AI/TLDR

HELM

Holistic, reproducible benchmarking for language and multimodal models

Overview

HELM (Holistic Evaluation of Language Models) is an open-source Python framework from the Center for Research on Foundation Models (CRFM) at Stanford. It runs standardized benchmarks against foundation models, including large language models and multimodal models, so results are reproducible and transparent.

It is aimed at researchers and engineers who need to compare models on more than a single accuracy number. HELM ships datasets and benchmarks in a common format (such as MMLU-Pro, GPQA, IFEval, and WildBench), reaches many model providers through one interface, and measures aspects like efficiency, bias, and toxicity alongside accuracy.

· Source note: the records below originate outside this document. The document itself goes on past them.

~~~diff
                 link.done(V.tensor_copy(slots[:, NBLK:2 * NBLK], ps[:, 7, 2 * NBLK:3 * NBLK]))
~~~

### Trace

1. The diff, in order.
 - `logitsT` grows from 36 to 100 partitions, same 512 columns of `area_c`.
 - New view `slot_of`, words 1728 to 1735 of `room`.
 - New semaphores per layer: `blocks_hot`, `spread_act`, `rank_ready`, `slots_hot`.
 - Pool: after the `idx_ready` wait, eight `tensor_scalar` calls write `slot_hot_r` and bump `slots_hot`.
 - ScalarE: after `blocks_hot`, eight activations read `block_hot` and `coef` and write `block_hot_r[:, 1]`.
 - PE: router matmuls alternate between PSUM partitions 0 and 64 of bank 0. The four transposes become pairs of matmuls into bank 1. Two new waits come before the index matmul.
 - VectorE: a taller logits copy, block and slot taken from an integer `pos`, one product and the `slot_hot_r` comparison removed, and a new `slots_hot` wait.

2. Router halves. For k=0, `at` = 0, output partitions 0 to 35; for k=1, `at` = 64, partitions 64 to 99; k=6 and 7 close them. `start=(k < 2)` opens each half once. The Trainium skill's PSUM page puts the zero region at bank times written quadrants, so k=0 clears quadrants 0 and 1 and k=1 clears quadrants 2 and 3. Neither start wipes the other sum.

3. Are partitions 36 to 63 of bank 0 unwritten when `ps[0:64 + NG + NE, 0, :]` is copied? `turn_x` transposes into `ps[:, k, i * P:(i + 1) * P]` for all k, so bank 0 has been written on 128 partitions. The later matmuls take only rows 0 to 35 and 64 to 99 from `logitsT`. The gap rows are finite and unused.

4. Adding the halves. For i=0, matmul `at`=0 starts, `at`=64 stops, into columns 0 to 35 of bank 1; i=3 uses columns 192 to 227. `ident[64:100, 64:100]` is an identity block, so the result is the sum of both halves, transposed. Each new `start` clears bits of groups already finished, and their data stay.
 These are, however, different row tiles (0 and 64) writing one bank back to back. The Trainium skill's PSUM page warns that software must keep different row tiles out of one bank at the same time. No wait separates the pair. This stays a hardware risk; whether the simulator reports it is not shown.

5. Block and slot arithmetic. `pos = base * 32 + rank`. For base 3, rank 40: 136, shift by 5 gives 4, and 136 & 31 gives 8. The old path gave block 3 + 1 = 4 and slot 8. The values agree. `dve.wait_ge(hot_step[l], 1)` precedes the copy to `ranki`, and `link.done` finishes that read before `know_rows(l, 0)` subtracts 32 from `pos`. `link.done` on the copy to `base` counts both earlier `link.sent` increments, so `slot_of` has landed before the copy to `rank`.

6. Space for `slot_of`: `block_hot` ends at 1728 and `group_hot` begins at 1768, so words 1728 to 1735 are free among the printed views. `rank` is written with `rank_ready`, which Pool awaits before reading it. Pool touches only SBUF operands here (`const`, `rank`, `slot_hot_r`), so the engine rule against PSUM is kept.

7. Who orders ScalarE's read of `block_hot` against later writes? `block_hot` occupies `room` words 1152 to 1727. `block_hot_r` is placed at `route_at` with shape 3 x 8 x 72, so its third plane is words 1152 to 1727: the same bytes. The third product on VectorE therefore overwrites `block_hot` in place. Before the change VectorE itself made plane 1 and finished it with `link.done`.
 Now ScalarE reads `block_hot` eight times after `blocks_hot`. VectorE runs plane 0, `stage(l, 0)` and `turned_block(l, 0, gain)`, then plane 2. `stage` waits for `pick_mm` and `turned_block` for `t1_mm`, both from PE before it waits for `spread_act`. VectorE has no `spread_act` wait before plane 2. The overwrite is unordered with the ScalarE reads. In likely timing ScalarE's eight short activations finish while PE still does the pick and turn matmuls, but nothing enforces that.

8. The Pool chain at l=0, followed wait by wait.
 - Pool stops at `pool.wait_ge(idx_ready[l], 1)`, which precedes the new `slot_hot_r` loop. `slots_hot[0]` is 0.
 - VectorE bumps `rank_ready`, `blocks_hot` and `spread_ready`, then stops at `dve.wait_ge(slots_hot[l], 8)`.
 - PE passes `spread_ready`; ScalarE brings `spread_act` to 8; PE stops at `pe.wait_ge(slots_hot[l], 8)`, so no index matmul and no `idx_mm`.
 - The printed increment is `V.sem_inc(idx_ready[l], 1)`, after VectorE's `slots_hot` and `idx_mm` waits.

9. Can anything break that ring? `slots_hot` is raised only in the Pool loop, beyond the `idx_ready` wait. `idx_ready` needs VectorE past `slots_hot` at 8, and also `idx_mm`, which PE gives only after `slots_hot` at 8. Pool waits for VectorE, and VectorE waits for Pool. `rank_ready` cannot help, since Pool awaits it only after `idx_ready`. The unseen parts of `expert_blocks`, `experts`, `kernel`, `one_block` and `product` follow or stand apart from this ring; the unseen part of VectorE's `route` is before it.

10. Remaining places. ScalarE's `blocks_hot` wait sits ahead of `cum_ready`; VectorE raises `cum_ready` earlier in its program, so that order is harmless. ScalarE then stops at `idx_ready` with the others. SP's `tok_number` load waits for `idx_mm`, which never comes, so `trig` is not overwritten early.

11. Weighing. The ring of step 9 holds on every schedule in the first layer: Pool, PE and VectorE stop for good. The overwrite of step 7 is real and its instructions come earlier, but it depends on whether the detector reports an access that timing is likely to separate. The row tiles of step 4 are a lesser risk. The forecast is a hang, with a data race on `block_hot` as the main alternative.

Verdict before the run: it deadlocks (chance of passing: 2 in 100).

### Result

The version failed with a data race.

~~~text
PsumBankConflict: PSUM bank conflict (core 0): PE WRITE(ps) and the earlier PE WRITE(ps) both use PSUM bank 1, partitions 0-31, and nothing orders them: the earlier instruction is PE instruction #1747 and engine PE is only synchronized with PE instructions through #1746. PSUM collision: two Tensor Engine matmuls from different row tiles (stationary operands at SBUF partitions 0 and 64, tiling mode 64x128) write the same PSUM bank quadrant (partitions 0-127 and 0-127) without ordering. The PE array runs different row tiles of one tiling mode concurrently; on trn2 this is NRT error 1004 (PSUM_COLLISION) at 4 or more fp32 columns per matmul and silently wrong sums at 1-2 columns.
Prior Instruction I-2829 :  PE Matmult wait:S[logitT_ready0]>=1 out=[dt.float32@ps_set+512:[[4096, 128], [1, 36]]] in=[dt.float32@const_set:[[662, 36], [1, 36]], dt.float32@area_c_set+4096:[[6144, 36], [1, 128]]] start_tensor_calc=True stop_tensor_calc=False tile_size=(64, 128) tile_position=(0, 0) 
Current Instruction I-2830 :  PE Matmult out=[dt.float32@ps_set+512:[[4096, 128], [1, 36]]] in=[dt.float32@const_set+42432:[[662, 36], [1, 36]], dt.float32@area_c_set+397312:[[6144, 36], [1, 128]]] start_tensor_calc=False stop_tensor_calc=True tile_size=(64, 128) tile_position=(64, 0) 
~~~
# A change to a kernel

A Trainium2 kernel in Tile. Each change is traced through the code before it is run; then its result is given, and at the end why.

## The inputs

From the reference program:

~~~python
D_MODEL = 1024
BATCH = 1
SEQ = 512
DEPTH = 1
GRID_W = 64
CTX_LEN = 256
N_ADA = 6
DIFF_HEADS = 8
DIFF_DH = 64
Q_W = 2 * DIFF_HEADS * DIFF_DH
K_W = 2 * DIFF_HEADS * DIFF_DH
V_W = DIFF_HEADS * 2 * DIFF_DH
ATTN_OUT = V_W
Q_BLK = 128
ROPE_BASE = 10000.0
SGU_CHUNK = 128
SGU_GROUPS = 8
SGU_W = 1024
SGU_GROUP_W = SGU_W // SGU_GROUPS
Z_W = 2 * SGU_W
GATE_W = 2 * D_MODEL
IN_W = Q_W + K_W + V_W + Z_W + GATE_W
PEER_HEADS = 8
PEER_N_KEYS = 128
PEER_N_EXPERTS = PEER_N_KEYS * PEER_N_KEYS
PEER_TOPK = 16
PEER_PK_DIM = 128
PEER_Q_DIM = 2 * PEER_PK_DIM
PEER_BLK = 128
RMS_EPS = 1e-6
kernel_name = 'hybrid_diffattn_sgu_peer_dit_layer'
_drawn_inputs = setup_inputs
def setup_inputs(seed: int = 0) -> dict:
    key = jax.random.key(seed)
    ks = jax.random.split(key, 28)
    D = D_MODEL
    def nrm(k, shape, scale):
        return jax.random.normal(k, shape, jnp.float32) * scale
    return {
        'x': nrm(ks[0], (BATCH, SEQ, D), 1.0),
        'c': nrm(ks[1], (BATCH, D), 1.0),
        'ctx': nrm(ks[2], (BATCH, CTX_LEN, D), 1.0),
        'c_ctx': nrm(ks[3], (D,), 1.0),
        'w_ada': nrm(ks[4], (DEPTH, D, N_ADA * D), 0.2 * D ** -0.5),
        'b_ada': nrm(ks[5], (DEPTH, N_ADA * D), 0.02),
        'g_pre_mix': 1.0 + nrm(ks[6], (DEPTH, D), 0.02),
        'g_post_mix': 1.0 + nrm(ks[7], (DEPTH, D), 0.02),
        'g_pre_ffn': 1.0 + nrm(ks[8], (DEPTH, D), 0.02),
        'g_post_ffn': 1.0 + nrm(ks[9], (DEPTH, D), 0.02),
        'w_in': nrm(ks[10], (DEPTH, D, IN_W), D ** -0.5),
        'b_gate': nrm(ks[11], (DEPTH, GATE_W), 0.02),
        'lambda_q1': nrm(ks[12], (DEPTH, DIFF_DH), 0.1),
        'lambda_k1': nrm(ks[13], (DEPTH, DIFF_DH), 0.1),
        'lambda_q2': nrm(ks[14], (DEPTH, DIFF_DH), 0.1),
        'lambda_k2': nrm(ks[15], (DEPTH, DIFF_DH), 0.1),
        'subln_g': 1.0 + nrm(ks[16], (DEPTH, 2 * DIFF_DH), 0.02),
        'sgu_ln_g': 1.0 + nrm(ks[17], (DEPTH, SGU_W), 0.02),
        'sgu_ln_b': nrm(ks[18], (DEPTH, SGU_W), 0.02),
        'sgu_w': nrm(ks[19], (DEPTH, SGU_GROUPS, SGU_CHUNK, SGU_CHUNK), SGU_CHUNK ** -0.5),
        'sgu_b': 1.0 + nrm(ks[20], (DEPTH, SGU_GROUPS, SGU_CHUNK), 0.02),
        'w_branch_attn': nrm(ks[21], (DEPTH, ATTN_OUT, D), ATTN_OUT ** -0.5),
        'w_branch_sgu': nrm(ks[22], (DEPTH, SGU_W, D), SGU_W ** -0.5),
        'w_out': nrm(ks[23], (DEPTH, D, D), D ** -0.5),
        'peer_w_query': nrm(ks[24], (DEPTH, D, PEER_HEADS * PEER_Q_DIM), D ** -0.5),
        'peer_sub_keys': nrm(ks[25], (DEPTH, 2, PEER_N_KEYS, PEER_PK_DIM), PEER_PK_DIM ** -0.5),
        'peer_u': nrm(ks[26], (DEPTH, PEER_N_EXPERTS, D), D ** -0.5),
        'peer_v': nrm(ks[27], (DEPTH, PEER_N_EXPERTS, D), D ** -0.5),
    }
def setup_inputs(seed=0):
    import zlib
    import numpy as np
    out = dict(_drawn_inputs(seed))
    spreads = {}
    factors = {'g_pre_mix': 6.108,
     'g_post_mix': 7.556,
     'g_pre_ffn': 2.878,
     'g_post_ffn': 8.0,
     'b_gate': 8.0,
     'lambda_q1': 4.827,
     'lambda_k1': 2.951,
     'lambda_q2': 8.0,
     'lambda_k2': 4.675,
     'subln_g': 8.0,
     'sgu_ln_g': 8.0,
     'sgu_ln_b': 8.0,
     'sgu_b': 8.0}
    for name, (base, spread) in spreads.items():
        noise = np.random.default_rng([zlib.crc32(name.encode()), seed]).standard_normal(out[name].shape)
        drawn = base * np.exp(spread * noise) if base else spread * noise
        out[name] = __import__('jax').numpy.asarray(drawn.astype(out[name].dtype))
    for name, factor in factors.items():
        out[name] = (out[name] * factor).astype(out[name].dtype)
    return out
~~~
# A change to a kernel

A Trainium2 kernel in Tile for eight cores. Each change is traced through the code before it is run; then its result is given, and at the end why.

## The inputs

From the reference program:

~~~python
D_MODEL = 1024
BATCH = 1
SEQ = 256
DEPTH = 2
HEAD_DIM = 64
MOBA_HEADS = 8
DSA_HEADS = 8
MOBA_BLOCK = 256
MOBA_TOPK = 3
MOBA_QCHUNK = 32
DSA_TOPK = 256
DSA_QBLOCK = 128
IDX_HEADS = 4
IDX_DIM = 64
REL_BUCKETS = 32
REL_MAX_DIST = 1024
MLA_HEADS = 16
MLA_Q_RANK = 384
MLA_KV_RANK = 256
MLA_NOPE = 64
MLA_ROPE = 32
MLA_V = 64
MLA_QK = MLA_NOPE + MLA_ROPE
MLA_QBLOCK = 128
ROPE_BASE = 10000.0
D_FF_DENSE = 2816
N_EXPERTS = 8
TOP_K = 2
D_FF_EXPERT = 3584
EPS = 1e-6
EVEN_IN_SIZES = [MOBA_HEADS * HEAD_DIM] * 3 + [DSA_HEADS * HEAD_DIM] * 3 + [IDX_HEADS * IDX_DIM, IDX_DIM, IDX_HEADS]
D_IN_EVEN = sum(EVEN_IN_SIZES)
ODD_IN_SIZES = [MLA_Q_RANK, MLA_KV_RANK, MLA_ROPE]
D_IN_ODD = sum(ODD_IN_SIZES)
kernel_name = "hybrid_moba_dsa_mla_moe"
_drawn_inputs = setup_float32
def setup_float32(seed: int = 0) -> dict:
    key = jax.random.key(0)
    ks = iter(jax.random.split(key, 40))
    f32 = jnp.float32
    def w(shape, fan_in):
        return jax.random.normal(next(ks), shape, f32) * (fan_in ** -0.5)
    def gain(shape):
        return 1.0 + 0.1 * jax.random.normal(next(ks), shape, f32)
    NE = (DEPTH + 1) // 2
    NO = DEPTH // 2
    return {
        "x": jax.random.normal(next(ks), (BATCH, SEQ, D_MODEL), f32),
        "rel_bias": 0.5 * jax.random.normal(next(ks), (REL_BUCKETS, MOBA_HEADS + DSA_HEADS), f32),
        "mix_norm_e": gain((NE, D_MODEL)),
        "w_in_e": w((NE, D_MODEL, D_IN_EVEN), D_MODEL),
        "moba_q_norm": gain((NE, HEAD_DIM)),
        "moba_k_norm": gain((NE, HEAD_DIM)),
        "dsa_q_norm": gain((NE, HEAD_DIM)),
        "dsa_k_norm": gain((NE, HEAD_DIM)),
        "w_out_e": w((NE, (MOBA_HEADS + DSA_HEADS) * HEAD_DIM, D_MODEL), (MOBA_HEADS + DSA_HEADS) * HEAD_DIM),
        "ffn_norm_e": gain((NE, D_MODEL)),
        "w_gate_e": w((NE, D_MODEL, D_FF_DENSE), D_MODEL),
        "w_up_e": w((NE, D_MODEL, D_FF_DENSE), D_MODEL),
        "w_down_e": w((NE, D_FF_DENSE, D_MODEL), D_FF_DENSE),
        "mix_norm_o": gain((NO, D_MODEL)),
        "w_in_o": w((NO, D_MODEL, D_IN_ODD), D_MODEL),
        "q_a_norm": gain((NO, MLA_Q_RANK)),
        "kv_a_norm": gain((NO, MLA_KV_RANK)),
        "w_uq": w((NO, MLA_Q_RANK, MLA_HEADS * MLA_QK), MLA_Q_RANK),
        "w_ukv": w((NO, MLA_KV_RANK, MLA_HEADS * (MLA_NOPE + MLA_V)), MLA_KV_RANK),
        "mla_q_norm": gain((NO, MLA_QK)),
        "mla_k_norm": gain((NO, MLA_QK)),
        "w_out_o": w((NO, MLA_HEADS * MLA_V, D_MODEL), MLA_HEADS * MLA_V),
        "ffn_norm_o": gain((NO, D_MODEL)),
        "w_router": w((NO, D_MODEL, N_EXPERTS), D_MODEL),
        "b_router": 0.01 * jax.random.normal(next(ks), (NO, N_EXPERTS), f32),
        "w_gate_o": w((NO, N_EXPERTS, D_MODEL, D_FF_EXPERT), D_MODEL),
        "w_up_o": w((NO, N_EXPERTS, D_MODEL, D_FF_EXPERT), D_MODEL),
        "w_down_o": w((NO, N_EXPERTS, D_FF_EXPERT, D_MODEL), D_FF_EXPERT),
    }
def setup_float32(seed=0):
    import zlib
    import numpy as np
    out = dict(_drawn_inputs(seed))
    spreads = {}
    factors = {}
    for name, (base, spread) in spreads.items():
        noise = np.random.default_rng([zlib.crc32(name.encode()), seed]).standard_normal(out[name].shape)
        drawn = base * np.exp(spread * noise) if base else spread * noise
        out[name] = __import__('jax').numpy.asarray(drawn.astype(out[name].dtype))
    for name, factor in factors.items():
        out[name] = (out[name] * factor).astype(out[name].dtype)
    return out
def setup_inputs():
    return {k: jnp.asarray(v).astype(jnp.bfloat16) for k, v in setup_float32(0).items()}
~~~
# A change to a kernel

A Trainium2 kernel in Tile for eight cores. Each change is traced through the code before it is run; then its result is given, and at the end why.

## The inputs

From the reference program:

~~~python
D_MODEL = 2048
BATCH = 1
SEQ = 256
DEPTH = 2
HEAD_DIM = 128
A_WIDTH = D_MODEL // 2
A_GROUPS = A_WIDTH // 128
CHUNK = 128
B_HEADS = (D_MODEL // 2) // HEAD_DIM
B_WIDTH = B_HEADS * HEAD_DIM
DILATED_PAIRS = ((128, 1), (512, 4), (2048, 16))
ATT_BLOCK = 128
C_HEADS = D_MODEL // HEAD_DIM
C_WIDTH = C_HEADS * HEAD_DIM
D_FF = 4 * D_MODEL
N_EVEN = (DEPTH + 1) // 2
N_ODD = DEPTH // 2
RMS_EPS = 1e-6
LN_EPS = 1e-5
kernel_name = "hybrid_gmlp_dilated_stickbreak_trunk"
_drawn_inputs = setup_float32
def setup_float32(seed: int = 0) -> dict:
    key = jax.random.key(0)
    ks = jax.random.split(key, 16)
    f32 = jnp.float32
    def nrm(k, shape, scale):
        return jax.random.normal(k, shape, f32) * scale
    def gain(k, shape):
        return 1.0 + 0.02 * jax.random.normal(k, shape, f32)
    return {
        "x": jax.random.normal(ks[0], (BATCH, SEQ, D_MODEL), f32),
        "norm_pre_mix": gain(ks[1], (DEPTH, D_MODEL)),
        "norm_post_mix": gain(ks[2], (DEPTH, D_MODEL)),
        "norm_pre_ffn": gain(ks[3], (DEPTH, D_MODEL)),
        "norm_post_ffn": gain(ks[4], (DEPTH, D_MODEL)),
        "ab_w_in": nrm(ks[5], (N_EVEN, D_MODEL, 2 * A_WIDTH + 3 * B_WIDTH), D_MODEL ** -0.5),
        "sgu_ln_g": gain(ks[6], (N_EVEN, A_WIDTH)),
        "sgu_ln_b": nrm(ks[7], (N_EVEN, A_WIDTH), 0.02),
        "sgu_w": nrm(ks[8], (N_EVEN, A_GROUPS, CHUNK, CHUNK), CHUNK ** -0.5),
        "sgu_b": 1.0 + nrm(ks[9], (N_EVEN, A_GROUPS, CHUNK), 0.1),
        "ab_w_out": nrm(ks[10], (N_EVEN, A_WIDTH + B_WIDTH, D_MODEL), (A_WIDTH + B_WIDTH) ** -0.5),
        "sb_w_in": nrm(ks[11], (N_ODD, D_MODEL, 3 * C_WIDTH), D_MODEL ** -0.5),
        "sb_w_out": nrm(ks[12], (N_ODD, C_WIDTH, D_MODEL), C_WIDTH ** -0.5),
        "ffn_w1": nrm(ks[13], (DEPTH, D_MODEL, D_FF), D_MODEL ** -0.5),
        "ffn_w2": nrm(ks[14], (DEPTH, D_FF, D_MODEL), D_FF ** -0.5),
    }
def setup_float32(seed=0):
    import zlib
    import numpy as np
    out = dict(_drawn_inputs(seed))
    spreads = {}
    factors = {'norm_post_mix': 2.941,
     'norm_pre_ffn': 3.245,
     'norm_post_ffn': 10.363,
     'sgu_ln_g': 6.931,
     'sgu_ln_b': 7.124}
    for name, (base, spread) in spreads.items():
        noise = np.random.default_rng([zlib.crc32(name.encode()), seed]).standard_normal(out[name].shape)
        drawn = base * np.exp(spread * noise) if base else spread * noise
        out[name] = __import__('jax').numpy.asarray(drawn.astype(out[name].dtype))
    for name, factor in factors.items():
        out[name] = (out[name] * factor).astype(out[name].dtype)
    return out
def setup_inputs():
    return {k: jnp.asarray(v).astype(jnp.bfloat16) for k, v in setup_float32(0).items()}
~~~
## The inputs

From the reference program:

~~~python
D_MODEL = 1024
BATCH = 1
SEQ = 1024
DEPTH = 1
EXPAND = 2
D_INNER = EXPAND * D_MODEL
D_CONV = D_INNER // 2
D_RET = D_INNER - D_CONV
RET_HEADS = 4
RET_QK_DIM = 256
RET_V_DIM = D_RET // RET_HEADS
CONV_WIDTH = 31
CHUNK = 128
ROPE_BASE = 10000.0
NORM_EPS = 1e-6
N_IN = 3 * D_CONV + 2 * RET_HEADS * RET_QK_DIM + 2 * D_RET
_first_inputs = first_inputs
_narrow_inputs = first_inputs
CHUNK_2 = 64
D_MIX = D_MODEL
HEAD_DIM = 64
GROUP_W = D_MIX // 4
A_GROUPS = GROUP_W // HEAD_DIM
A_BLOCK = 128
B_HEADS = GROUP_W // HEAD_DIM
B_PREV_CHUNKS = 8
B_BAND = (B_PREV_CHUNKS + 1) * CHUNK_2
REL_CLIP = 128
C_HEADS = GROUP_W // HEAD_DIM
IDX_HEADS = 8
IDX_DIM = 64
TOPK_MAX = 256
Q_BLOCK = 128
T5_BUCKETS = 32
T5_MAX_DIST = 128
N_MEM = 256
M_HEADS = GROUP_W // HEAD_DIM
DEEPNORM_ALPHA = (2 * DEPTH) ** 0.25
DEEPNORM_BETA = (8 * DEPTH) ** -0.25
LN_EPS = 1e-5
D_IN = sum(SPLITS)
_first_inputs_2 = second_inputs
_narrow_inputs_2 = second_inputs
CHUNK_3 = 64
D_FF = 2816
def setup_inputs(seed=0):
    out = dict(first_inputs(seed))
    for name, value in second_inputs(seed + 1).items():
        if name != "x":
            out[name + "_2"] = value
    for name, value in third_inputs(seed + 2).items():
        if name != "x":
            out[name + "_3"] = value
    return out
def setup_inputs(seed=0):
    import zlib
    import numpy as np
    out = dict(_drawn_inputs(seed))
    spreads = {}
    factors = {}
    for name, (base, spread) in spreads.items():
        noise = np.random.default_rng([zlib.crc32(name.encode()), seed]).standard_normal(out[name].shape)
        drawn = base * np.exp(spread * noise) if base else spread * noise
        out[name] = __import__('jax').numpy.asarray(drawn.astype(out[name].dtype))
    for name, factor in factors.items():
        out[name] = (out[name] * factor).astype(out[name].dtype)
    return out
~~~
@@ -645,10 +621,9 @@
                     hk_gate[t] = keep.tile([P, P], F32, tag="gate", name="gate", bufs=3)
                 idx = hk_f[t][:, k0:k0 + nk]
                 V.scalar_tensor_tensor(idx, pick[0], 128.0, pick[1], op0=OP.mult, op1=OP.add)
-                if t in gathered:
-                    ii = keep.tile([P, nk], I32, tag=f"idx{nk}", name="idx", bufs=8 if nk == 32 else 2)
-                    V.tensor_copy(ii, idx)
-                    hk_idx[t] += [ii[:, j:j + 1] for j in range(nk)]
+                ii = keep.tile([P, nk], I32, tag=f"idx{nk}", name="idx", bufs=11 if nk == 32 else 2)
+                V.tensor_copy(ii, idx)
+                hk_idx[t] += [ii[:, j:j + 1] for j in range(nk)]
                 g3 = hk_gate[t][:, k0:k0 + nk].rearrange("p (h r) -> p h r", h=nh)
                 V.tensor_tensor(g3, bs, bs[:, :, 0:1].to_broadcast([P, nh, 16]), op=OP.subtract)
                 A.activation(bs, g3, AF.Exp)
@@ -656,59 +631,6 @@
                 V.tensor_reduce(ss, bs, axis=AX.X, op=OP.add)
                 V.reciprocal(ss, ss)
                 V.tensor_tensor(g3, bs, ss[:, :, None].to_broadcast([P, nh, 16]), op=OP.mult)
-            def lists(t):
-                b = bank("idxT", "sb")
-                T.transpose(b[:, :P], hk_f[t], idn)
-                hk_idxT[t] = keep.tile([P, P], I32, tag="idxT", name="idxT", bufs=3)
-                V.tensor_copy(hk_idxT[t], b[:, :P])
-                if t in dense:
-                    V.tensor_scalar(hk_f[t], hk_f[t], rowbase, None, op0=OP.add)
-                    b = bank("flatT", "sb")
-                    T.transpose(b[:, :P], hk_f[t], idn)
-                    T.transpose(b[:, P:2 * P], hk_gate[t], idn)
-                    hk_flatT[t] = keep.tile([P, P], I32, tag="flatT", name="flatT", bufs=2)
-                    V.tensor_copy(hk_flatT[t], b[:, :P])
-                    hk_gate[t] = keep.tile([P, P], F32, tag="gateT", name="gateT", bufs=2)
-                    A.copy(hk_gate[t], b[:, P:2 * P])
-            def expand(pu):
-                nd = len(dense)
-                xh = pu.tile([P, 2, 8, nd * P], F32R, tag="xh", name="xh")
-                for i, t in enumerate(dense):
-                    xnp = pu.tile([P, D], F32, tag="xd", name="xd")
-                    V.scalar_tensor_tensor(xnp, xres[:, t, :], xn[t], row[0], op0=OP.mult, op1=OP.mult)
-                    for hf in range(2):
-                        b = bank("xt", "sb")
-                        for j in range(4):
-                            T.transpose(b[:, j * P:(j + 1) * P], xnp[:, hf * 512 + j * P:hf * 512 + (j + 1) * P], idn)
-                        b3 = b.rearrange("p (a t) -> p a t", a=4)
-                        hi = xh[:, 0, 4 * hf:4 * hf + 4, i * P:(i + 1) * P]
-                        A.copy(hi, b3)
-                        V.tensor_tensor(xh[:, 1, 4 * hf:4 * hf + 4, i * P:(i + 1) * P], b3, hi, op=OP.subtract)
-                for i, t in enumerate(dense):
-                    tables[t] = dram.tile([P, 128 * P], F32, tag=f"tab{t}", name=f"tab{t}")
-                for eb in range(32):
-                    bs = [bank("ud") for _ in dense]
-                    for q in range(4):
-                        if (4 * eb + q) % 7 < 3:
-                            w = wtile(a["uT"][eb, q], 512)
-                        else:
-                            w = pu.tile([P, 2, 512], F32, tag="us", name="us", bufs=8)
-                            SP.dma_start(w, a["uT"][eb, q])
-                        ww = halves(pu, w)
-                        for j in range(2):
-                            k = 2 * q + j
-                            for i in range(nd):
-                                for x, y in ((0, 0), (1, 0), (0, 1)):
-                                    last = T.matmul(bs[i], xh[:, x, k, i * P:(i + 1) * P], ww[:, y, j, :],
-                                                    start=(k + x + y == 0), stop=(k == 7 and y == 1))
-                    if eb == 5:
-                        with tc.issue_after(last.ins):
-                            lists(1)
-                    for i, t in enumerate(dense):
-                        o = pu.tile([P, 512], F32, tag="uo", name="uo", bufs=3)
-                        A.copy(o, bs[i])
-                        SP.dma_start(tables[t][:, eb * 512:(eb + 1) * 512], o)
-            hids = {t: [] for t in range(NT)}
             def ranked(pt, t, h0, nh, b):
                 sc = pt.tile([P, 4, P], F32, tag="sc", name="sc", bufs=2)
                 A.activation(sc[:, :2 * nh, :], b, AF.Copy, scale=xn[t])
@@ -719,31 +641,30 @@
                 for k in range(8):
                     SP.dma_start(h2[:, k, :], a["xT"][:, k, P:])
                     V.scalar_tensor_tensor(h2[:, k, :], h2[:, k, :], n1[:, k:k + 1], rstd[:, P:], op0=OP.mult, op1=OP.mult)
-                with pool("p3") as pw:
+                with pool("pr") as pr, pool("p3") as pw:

As a benchmark harness, HELM also includes a web UI for inspecting individual prompts and responses and public leaderboards for comparing models across benchmarks. Note that the project entered maintenance mode on June 1, 2026.

What it does

  • Standardized datasets and benchmarks including MMLU-Pro, GPQA, IFEval, and WildBench
  • Unified interface to models from many providers, such as OpenAI, Anthropic Claude, and Google Gemini
  • Metrics that go beyond accuracy to cover efficiency, bias, and toxicity
  • Built-in web UI (helm-server) for inspecting individual prompts and responses
  • Public leaderboards for comparing results across models and benchmarks, including HELM Capabilities, HELM Safety, and VHELM
  • Reproduces published evaluation results from HELM papers across domains like medicine and finance

Getting started

Install HELM from PyPI, then run a benchmark, summarize the results, and view them in the local web server.

Install the package

Install HELM from PyPI with pip.

bashbash
pip install crfm-helm

Run a benchmark

Run a benchmark entry against a model, choosing a suite name and capping the number of evaluation instances.

bashbash
helm-run --run-entries mmlu:subject=philosophy,model=openai/gpt2 --suite my-suite --max-eval-instances 10

Summarize the results

Aggregate the run output into summary results for your suite.

bashbash
helm-summarize --suite my-suite

View results in the browser

Start the web server, then open http://localhost:8000/ in your browser.

bashbash
helm-server --suite my-suite

Commands and code are distilled from the project's own documentation — always check the official repo for the latest.

When to use it

  • Benchmark a new model against standard datasets like MMLU-Pro or GPQA in a reproducible way
  • Compare models from different providers through one interface without writing provider-specific glue
  • Measure non-accuracy aspects such as efficiency, bias, and toxicity for a model release
  • Reproduce published leaderboard results from HELM papers for research or auditing

How HELM compares

HELM alongside other open-source benchmark harnesses tools AI/TLDR tracks, ranked by GitHub stars.

ToolStarsWhat it does
LM Evaluation Harness★ 13kEleutherAI's framework for few-shot evaluation of language models across 60+ academic benchmarks, used as the backend for many leaderboards.
OpenCompass★ 7.1kAn LLM evaluation platform that runs models against 100+ datasets covering reasoning, knowledge, coding, and domain tasks, with leaderboards and multi-model support.
SWE-bench★ 5.2kA benchmark and containerized harness that tests whether language models can resolve real GitHub issues by generating patches that pass a repository's tests.
simple-evals★ 4.5kOpenAI's lightweight library for running standard zero-shot, chain-of-thought benchmarks like MMLU, MATH, and GPQA to measure model accuracy.
lmms-eval★ 4.2kAn evaluation suite for large multimodal models that runs image, video, and audio benchmarks across many tasks with a unified, reproducible interface.
AgentBench★ 3.5kA benchmark that evaluates LLMs as agents across diverse interactive environments such as operating systems, databases, web browsing, and games.
HELM★ 2.8kHolistic, reproducible benchmarking for language and multimodal models
LightEval★ 2.5kHugging Face's toolkit for evaluating LLMs on standard benchmarks across multiple inference backends, with custom task and metric definitions.